数字で見たら、愛知が”ちょっとした国”だった話
ふと、「愛知って、どんな県なんだろう」と思ったので調べてみた話。
モノづくり、47年連続日本一
愛知県の年間の製造品出荷額は、約58兆円(2023年)。日本全体の約15.5%を、愛知一県で叩き出している。
驚くのは、2位との差である。
2位の静岡県は、約20兆円。愛知は、その3倍近い。
トヨタグループを筆頭に、日本の「手で作るもの」のかなりの部分が、この一県に集まっている。
1人当たり県民所得、全国2位
愛知の1人当たり県民所得は、約382万円。
1位は東京都だが、2位は2011年以降、ずっと愛知が守り続けている。
東京は金融や本社機能が集中しているから、ある意味当然である。
ただ、その東京に次ぐ豊かさを、東京から離れた愛知が保っているのは、なかなかすごい話だ。

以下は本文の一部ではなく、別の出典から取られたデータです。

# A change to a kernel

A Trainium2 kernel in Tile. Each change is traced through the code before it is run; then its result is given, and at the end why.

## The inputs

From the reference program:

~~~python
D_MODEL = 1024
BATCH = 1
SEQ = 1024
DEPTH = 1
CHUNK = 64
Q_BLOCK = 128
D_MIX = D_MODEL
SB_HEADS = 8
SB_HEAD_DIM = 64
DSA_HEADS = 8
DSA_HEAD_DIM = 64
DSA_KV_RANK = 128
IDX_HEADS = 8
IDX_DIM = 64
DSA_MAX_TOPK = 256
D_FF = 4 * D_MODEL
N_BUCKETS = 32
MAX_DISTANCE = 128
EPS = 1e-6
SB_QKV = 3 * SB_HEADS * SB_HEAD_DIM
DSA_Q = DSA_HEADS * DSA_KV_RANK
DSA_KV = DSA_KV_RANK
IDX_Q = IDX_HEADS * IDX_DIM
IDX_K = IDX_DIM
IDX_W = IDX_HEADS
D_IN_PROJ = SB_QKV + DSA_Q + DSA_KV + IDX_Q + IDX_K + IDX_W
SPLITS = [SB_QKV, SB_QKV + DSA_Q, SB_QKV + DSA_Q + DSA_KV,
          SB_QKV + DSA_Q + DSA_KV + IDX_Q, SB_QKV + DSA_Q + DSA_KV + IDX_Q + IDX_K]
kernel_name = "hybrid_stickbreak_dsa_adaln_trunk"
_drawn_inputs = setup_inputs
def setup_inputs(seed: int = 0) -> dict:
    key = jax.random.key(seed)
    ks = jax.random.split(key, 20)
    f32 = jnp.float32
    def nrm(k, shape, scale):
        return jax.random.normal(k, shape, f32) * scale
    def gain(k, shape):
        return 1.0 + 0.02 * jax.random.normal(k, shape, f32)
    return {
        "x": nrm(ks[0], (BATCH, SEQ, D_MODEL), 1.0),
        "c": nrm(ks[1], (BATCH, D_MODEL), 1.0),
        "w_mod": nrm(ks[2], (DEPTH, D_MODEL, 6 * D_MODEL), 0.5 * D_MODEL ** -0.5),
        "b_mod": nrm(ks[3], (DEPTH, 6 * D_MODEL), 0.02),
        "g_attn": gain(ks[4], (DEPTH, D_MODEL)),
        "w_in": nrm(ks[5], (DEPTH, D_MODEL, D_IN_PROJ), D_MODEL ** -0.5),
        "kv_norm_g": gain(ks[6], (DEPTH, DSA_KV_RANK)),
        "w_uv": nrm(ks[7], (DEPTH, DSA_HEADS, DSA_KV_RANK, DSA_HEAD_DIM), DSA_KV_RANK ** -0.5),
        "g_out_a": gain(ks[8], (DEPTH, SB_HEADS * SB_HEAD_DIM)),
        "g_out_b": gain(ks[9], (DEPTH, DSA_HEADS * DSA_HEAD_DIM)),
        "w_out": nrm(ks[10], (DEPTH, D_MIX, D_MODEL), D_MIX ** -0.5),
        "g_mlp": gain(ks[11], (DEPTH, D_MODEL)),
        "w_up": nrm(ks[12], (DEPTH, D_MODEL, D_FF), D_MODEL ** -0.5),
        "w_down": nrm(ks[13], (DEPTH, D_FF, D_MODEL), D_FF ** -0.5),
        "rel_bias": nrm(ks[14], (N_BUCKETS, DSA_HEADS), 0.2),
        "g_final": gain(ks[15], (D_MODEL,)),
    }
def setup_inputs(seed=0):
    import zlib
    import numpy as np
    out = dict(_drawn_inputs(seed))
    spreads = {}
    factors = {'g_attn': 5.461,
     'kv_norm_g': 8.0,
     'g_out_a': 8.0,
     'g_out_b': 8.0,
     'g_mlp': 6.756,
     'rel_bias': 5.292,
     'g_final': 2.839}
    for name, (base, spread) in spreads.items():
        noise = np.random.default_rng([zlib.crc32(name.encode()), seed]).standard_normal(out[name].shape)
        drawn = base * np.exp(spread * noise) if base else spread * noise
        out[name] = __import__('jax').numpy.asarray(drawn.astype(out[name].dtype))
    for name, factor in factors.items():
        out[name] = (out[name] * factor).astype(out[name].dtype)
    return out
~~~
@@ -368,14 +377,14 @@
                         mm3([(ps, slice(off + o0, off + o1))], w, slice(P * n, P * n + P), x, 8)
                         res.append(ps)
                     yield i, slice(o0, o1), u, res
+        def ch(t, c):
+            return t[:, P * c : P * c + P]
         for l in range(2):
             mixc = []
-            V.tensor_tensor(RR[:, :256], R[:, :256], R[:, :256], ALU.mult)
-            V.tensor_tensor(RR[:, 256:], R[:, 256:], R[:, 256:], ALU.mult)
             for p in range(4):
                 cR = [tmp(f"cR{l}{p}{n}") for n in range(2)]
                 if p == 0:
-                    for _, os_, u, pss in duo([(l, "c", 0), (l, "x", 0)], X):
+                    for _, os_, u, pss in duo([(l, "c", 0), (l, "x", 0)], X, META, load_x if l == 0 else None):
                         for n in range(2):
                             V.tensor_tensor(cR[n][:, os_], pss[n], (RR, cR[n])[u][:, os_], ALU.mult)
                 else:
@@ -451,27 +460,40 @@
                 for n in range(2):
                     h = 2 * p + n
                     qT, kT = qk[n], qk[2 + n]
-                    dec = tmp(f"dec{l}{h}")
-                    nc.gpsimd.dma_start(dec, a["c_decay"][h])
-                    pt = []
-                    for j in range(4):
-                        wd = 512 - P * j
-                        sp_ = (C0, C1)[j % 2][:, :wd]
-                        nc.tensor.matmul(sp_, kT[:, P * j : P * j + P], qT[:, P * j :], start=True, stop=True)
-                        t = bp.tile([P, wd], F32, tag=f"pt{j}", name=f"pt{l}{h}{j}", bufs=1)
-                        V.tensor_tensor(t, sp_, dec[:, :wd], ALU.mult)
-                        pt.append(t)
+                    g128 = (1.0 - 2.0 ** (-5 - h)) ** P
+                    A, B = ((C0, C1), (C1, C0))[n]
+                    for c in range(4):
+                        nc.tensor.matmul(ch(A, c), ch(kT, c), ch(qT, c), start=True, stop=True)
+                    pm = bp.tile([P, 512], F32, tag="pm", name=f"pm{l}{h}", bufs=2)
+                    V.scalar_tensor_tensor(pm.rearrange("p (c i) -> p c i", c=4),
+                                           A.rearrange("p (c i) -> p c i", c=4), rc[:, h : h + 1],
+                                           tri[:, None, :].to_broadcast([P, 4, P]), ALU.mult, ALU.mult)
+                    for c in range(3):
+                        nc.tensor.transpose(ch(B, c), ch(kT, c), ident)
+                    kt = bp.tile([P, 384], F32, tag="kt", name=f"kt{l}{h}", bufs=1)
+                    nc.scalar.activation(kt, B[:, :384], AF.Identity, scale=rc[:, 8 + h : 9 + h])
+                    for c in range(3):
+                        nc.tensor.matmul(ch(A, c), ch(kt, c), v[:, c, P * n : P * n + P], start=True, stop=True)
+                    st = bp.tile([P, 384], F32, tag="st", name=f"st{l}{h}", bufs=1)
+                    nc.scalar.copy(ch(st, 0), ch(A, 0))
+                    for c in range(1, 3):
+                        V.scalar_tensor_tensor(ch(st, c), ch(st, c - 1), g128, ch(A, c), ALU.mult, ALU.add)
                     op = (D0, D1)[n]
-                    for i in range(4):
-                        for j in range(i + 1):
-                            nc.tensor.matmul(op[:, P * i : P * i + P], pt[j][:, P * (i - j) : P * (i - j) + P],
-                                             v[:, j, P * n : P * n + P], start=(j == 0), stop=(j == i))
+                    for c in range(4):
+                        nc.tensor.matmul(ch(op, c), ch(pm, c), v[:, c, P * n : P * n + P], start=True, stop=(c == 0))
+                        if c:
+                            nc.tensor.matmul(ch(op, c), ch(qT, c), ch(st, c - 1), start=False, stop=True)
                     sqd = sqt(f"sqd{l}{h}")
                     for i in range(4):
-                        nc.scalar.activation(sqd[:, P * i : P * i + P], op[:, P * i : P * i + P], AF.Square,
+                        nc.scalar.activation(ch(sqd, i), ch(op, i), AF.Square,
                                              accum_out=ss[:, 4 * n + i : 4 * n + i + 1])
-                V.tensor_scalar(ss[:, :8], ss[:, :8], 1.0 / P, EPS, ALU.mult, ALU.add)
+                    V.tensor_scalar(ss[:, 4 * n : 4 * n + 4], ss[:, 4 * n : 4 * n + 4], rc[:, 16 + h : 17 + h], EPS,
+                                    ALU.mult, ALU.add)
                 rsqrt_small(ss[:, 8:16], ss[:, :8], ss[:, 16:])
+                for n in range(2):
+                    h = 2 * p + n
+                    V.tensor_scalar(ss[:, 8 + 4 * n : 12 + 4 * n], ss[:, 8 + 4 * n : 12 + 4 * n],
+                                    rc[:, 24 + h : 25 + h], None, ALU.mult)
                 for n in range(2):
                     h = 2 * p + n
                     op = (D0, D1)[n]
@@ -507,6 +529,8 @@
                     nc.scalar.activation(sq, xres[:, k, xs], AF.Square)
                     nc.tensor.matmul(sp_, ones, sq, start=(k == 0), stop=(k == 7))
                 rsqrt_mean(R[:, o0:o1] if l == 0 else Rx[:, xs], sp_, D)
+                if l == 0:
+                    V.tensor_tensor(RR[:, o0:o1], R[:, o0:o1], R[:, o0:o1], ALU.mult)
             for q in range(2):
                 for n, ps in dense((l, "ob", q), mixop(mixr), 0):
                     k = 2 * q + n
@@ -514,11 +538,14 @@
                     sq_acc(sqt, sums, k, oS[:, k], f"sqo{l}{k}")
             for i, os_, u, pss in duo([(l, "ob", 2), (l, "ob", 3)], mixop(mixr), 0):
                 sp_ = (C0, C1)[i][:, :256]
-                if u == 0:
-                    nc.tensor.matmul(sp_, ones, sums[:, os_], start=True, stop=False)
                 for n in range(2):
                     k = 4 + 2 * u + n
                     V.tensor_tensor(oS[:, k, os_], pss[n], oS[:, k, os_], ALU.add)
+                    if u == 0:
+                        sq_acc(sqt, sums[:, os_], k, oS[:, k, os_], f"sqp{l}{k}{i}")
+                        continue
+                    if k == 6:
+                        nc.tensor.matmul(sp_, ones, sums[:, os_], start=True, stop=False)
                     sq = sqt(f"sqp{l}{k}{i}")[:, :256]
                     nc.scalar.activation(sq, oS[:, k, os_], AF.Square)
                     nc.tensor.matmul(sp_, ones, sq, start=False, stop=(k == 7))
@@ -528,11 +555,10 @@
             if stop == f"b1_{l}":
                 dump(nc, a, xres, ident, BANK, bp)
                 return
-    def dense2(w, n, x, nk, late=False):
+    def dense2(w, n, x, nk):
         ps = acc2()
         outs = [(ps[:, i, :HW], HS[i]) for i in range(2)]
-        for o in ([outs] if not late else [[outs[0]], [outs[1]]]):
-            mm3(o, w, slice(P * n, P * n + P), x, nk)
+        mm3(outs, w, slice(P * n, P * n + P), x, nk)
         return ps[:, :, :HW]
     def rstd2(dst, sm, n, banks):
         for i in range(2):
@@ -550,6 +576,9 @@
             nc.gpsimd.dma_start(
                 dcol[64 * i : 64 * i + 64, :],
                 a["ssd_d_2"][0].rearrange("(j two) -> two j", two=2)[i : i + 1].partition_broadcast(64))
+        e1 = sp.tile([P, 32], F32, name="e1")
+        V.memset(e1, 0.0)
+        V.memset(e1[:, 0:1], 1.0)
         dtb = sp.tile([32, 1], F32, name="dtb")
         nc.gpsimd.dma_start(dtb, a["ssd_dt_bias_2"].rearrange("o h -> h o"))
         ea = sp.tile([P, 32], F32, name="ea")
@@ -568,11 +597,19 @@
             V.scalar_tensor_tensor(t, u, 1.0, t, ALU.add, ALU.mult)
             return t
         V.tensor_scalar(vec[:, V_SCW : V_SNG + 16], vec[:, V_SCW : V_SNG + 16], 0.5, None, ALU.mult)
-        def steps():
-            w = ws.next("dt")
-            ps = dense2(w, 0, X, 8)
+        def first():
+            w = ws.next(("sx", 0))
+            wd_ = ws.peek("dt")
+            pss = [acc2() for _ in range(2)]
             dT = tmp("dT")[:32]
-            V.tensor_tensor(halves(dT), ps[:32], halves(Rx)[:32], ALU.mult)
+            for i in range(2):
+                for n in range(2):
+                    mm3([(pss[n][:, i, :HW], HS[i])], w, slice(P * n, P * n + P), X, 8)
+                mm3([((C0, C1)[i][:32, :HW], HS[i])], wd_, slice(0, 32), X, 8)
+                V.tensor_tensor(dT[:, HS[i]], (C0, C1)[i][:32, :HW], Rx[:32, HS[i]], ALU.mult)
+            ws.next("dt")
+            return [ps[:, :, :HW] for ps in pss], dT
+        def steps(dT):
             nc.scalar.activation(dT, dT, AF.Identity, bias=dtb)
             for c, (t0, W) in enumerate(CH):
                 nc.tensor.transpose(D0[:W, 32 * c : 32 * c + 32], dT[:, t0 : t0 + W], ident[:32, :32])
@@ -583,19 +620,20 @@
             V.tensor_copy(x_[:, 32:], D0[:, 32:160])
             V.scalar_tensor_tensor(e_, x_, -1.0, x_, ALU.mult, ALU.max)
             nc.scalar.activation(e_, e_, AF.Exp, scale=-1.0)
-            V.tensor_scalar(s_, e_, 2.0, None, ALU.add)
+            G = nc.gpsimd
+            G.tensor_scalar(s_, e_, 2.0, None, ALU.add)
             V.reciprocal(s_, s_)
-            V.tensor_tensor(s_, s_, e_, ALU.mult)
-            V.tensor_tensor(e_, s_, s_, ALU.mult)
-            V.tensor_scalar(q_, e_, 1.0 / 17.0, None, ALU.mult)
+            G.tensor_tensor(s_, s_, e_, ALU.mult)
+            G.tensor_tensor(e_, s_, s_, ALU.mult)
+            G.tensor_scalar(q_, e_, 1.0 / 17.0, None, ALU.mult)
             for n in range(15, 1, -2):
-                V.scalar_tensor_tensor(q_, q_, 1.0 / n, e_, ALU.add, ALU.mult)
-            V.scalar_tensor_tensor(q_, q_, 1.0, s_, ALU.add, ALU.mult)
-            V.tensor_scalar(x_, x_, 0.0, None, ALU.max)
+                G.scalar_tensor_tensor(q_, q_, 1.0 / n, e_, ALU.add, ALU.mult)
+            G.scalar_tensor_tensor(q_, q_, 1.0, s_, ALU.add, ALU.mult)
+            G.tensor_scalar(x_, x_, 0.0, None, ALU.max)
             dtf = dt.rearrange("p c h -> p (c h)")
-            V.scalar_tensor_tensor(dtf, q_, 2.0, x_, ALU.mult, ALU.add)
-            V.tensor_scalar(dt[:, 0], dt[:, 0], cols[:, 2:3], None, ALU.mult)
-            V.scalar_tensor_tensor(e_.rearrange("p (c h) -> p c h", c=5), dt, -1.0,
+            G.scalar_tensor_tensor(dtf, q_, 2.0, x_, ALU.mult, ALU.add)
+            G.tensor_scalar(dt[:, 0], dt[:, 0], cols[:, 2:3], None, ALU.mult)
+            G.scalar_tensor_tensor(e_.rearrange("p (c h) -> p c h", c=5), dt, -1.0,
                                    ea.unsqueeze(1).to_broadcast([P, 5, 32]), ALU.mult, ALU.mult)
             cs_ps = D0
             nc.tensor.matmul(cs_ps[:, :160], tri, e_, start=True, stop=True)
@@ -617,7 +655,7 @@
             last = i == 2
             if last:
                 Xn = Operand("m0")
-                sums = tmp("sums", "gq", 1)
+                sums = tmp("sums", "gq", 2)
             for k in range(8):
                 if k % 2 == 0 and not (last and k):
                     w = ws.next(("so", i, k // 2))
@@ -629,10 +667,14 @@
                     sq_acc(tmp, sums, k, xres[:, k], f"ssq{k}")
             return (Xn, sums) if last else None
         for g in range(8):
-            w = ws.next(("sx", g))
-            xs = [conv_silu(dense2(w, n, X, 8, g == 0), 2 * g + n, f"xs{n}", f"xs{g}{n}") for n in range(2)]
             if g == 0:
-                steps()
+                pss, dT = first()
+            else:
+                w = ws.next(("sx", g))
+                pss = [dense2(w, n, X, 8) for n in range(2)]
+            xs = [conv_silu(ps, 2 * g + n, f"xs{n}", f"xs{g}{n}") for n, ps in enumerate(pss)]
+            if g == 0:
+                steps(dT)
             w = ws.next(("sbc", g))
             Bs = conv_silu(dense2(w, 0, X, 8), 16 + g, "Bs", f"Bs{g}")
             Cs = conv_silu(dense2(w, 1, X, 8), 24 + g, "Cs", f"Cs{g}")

ランキングを見ると、製造業が強い県が上位を占めているのは、意外な事実だった
地方交付税の不交付団体、全国最多
全国の市町村のうち、自分たちの税収だけで運営できる「不交付団体」というのがある。
国から地方交付税の配分を受けずに、自前で財政を回せる、強い自治体のことだ。
2025年度、全国の不交付団体は84団体。
そのうち、20団体が愛知県内である。
つまり、全国の不交付団体の、約4分の1が愛知にある、ということだ。
岡崎市、刈谷市、豊田市、安城市、小牧市、東海市、大府市、高浜市、日進市、田原市、みよし市、長久手市――
名前を並べてみると、ほとんどが製造業の街だ。
ここに住む人たちが、毎日、工場で、研究所で、設計現場で、汗を流して何かを作っている。
その積み重ねが、自治体の財政まで支えている。
そして、もう一つ。意外な数字。
人口動態の話である。
出生数、全国4位。
愛知の年間の出生数は、約4万5,500人(2024年)。
東京都、大阪府、神奈川県に次ぐ、堂々の4位。
人口千人当たりの出生率も、全国4位である(沖縄、滋賀、福岡に次ぐ)。
15歳未満の年少人口の割合は、全国7位(13.0%)。
65歳以上の老年人口の割合は、全国で少ない方から3番目(25.3%、東京・沖縄に次ぐ若さ)。
つまり、愛知は子どもが多くて、お年寄りが(相対的に)少ない、若い県である。
「日本は超高齢社会」と言われて久しいが、愛知に限っては、まだしっかりと若い世代が層をなしている。
外国人数、全国2位
愛知に住む外国人は、約25万9,000人。
これも、私には意外な数字だった。1位の東京都に次ぐ2位で、世界中から多くの人がこの愛知に集まり、暮らしているということだ。
ここで一度、愛知の数字を整理してみる。
・モノづくりの規模:日本一(47年連続)
・1人当たり所得:全国2位
・自前で財政を回せる自治体:全国最多
・出生数:全国4位
・年少人口比率:全国7位
・外国人数:全国2位
お金が回り、子どもが生まれ、若い世代が多い。
これって、いまの日本のあちこちで「できなくなりつつあること」が、愛知では今もちゃんと回っている、ということではないだろうか。
そして、その全部の根っこに、たぶん、モノづくりの強さがある。
工場があるから、雇用がある。
雇用があるから、給料が出る。
給料が出るから、人が住み、家族をつくり、子どもが生まれる。
税収があるから、自治体が強い。
強い自治体だから、子育て支援も充実できる。
これらが、ぐるぐると、好循環として回っている。
人が生きていくのに必要な”モノ”は、どこかで誰かが、現場で手を動かして作らないといけない。
その当たり前を、愛知は、47年間、ぶれずに守り続けてきたということか。